Sur le bord des routes de Flandre, assis sur les talus, la tête entre leurs mains, les soldats français des armées du Nord pleurent.

Les réfugiés en une longue et noire procession fuient devant la poussée allemande et sanglotent de désespoir.

Ce dimanche 26 mai, l’armée belge a capitulé. Le gouvernement a quitté le pays, mais le roi Léopold III a demandé qu’on dépose les armes, et négocié avec l’ennemi.

Sera-ce bientôt le sort de la France ?

Sortir au plus vite de la guerre, c’est, sous l’émotion, le projet du maréchal Pétain, celui du généralissime Weygand.

Ce dernier garde tout son sang-froid. Il donne l’ordre aux troupes « de se défendre à outrance sur les positions actuelles, sans regarder en arrière ». Il tente de constituer une ligne de défense, un front continu de la Somme à l’Aisne et peut-être demain sur la Seine, et qui sait sur la Loire. Mais il ajoute aussitôt : « Le commandant en chef a le devoir d’examiner en raison de la gravité des circonstances toutes les hypothèses. »

Il est en relation quotidienne avec le maréchal Pétain et les ministres, les hommes politiques qui veulent l’armistice.

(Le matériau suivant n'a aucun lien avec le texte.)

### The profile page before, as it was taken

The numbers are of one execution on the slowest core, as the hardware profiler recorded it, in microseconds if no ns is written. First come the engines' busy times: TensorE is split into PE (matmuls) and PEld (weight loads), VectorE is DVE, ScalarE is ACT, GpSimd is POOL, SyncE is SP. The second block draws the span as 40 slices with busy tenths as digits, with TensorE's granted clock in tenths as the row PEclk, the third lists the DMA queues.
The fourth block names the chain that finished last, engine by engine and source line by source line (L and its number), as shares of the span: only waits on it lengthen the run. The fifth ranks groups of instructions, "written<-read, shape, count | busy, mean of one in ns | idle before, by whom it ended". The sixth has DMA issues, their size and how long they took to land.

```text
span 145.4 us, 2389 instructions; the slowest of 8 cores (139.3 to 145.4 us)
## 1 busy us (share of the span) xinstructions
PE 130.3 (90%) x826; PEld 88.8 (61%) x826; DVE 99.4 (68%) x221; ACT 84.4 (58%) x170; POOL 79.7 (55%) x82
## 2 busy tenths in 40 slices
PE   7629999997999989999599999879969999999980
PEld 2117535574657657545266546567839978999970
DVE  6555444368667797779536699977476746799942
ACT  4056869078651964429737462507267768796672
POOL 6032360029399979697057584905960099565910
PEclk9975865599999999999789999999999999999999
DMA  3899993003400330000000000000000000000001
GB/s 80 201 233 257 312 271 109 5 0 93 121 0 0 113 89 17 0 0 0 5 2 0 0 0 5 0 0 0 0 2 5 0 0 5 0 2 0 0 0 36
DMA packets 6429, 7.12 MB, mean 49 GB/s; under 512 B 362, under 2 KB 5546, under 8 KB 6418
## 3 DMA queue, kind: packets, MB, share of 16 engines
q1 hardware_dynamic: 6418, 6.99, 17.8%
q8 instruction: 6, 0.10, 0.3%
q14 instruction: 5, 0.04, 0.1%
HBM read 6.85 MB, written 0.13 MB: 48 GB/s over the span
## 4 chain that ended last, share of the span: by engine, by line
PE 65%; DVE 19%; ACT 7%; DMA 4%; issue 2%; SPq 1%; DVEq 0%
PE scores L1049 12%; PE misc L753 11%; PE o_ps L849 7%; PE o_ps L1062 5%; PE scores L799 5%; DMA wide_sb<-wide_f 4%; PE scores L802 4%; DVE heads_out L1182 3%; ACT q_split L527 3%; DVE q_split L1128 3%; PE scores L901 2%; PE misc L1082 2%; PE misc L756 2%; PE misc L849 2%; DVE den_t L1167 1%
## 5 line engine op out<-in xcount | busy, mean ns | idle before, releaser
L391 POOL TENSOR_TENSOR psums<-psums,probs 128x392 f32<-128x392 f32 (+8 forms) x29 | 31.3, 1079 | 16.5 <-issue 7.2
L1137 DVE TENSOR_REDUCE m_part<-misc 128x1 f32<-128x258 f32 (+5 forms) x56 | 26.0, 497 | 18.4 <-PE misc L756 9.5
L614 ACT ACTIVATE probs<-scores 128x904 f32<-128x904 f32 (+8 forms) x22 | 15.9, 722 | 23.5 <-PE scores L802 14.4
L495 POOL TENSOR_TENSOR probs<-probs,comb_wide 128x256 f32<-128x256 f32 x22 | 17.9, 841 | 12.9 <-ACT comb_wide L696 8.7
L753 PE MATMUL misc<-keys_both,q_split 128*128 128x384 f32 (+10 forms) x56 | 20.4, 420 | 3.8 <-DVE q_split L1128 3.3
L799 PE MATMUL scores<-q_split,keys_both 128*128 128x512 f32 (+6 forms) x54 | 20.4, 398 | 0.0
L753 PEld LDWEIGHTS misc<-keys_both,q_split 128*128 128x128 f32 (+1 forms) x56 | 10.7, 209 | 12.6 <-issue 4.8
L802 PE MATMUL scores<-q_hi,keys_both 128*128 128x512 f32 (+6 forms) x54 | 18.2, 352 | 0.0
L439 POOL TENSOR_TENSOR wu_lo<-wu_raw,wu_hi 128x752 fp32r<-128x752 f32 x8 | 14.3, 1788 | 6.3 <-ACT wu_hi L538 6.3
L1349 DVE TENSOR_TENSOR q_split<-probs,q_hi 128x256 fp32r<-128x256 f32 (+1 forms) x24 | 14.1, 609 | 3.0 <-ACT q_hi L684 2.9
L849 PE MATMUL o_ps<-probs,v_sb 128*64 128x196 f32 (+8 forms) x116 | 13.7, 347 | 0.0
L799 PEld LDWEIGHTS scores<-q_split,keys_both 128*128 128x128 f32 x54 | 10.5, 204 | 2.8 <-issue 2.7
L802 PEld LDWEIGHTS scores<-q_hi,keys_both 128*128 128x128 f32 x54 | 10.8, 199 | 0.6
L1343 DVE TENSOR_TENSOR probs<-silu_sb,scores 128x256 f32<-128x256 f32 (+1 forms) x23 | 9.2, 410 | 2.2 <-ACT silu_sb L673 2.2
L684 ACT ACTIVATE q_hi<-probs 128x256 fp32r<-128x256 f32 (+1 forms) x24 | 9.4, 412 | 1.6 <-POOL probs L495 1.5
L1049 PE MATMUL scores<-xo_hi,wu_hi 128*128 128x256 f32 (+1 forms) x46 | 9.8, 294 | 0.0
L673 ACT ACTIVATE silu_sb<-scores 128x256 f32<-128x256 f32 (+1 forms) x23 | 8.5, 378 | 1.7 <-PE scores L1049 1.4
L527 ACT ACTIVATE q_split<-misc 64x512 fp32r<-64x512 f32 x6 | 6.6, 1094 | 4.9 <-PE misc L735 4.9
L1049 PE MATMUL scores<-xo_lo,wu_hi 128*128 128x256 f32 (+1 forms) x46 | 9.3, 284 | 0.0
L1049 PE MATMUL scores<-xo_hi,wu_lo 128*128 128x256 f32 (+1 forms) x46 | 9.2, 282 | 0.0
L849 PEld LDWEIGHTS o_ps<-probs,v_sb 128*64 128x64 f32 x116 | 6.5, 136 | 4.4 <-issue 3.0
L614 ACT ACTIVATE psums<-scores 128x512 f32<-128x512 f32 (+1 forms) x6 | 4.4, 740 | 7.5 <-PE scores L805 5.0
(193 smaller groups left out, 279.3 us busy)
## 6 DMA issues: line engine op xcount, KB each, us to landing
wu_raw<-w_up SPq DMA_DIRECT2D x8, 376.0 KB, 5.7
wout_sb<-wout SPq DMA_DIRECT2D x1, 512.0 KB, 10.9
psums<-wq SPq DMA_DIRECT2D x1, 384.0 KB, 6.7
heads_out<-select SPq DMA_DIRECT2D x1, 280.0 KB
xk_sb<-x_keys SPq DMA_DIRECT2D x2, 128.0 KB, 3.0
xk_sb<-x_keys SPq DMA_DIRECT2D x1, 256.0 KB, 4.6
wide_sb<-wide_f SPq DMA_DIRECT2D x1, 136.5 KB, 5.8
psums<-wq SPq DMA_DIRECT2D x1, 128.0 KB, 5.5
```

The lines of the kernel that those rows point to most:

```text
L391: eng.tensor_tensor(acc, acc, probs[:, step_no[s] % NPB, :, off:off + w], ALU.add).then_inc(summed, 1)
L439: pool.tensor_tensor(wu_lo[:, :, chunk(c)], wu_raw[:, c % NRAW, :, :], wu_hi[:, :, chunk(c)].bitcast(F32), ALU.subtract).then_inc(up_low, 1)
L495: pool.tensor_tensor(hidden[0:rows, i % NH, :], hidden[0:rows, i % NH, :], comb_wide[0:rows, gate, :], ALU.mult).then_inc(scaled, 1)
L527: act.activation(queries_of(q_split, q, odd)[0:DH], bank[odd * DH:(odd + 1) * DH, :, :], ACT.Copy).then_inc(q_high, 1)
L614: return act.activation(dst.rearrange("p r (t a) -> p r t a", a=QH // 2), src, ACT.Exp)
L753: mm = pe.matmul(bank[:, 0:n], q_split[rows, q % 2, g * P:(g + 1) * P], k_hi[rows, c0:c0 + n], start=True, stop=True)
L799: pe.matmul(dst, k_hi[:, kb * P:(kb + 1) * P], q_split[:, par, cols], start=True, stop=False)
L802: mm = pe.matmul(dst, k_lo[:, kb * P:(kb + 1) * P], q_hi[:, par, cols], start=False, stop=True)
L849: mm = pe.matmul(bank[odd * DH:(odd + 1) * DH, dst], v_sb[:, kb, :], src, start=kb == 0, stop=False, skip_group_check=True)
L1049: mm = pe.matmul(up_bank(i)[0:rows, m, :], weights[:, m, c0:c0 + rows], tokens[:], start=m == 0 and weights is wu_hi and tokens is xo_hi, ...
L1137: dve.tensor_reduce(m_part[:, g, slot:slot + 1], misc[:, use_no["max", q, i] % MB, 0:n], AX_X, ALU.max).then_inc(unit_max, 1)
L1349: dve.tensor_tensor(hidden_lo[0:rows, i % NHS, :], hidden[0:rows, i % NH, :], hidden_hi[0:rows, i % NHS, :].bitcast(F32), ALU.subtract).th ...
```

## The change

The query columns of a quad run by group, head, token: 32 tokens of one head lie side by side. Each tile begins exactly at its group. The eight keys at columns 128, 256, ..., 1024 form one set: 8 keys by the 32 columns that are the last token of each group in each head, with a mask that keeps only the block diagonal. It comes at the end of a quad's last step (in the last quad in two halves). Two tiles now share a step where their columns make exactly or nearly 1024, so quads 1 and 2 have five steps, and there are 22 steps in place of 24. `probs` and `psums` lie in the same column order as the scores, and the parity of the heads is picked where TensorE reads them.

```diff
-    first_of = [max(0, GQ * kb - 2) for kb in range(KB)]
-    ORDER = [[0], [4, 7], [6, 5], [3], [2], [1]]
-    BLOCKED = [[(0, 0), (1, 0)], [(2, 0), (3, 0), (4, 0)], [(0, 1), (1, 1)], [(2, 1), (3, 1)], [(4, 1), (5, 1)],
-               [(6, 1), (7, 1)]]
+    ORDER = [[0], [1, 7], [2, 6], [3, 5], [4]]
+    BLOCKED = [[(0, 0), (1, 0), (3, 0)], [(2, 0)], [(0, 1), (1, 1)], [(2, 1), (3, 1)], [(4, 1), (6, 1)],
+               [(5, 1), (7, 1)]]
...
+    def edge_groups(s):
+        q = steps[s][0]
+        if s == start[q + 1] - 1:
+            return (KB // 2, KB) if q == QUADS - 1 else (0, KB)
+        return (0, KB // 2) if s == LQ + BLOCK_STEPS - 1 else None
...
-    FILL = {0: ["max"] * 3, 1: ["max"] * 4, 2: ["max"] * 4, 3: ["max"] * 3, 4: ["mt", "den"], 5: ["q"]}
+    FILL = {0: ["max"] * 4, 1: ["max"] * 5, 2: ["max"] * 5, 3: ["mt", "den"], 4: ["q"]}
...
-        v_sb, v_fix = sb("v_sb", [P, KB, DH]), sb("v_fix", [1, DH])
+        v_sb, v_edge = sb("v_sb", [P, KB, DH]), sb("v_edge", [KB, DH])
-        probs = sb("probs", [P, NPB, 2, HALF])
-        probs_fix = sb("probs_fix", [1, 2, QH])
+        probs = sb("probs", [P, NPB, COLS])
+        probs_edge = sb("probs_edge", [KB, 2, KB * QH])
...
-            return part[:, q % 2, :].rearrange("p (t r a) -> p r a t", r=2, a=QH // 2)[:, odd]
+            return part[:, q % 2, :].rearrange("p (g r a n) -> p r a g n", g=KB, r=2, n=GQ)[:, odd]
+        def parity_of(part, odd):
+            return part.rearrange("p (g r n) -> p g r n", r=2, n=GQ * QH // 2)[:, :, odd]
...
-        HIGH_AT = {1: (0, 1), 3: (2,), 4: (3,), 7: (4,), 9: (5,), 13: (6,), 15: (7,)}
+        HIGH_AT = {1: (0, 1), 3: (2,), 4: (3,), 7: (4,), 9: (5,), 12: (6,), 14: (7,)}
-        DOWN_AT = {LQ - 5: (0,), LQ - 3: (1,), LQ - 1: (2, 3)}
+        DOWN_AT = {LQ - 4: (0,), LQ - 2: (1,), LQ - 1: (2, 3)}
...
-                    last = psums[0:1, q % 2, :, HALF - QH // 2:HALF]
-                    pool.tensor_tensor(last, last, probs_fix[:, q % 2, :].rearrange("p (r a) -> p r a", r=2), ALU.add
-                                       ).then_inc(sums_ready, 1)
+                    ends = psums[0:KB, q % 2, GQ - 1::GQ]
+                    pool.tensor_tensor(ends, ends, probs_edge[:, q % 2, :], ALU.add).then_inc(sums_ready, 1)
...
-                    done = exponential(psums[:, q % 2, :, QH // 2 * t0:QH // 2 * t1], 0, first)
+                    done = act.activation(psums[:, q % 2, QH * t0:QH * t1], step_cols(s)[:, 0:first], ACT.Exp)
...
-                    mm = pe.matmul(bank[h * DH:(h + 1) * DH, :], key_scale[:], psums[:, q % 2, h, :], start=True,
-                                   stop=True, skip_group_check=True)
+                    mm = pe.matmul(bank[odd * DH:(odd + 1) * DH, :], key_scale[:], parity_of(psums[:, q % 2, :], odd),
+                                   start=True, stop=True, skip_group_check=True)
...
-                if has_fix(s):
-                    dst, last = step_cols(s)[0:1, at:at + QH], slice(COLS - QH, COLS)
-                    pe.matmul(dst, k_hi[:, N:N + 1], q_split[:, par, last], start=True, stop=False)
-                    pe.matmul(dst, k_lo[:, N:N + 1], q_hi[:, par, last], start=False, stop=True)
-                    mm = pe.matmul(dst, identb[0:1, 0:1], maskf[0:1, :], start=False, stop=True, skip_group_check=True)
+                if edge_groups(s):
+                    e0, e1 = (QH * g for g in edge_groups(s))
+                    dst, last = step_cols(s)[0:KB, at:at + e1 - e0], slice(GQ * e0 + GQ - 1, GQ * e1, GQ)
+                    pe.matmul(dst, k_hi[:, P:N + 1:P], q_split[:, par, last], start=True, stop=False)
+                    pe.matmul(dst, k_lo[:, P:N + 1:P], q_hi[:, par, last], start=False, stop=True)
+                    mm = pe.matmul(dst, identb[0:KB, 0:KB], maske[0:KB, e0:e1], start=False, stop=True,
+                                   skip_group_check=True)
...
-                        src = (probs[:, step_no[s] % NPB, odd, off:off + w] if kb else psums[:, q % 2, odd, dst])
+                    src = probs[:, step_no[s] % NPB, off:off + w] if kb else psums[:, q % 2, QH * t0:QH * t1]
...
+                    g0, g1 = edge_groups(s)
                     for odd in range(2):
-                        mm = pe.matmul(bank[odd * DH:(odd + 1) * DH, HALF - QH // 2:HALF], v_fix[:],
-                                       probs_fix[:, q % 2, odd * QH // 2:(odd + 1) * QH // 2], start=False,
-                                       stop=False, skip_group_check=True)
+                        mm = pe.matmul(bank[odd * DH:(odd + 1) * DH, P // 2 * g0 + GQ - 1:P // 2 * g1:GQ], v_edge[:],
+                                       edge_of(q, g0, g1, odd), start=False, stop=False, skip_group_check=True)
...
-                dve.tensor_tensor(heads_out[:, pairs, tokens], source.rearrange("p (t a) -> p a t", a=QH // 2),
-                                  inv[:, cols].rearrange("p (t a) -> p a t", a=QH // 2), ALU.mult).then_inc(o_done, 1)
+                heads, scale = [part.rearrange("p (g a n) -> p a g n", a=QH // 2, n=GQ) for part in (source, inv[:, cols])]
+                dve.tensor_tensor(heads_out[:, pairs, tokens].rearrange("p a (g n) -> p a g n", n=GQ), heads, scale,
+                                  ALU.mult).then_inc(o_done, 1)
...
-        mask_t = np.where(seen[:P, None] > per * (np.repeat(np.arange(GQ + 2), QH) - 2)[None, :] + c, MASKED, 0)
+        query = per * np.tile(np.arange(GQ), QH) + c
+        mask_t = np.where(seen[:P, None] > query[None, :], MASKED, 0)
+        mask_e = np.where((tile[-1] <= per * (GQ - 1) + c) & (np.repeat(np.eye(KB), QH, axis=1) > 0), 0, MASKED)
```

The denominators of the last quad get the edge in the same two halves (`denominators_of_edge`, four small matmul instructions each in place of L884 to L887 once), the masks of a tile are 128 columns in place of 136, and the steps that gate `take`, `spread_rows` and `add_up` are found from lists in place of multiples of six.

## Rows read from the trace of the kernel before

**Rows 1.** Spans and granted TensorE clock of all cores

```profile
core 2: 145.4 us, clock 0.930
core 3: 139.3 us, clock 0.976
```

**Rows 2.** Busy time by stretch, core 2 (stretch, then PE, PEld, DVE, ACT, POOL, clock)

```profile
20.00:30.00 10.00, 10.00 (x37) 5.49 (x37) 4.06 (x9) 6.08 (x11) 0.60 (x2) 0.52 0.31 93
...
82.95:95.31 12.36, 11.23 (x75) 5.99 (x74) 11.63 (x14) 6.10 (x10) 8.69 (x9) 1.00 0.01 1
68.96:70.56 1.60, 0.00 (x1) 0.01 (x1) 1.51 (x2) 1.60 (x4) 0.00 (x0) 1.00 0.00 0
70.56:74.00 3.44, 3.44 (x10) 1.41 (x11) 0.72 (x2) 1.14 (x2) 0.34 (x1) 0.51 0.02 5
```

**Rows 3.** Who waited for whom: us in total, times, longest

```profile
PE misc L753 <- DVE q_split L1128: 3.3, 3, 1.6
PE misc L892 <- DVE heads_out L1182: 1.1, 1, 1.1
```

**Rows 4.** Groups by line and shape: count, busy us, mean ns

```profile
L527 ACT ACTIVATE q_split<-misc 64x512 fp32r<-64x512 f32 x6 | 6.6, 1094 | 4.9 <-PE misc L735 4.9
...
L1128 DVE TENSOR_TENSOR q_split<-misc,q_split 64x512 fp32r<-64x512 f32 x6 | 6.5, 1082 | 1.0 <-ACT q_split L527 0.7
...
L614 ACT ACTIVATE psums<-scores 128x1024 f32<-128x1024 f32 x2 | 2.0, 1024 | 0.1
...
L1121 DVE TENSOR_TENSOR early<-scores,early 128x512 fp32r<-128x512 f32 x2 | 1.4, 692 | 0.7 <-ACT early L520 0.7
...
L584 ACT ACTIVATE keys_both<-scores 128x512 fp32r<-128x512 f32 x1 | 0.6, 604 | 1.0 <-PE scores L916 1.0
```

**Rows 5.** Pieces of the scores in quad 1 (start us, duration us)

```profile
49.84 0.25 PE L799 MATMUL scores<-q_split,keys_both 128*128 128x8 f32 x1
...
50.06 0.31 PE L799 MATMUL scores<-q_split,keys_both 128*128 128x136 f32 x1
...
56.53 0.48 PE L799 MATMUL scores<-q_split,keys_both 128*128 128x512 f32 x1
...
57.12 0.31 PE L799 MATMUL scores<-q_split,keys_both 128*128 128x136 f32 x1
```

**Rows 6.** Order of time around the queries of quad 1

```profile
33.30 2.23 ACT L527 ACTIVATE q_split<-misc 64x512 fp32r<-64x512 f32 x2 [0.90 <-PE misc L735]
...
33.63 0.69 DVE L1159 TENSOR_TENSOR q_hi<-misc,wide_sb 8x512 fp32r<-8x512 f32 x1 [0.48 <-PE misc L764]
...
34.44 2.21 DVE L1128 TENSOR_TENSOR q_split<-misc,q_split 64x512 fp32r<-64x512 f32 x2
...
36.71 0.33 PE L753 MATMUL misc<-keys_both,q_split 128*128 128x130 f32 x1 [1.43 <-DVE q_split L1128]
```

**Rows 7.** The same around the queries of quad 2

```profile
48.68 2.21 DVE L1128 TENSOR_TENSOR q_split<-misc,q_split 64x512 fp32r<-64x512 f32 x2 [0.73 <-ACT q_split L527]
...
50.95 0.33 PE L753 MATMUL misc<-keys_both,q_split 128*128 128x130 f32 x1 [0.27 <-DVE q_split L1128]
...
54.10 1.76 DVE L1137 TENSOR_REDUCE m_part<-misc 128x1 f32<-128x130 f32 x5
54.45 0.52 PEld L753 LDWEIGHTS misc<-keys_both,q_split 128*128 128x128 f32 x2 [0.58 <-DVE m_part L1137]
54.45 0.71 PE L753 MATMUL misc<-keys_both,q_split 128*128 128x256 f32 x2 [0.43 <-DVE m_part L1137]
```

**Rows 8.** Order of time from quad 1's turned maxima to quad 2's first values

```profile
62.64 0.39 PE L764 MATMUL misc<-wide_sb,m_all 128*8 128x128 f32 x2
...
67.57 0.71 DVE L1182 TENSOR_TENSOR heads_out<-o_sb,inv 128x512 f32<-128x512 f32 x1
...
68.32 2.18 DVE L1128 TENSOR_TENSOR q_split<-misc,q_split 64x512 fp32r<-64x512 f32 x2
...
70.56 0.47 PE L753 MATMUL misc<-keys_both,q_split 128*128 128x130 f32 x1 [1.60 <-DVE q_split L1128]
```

Weygand entend sauver l’honneur de l’armée, permettre aux troupes de briser toute tentative « communarde » – communiste – de créer des troubles. Il veut faire porter la responsabilité de la défaite aux hommes politiques, à cet « ensemble de compromissions maçonniques, capitalistes et internationales » qu’était la République. Et derrière cette politique républicaine, il y a les Juifs.

Pour le maréchal Pétain comme pour Weygand, il ne s’agit donc pas d’accepter une capitulation de l’armée, mais il faut exiger que les hommes politiques endossent un armistice, qui conduirait à un changement de régime.

Ces chefs militaires-là – Pétain né en 1856, Weygand en 1867 – sont des contemporains de l’affaire Dreyfus (1894).

Ils ont une revanche à prendre contre cette République qui a humilié l’armée, réhabilité Dreyfus, puis dilapidé « leur » victoire du 11 novembre 1918.

C’est tout ce passé qui ressurgit en ces semaines de mai et de juin 1940.

Weygand hausse les épaules quand Paul Reynaud lui demande d’étudier « la mise en état de défense d’un réduit national autour d’un port de guerre ».

Il s’agit de la Bretagne et de Brest. Mais rares sont ceux – à l’exception d’un de Gaulle – qui croient à la possibilité d’un « réduit breton » ou bien d’un repli du gouvernement et des troupes encore combattantes en Afrique du Nord.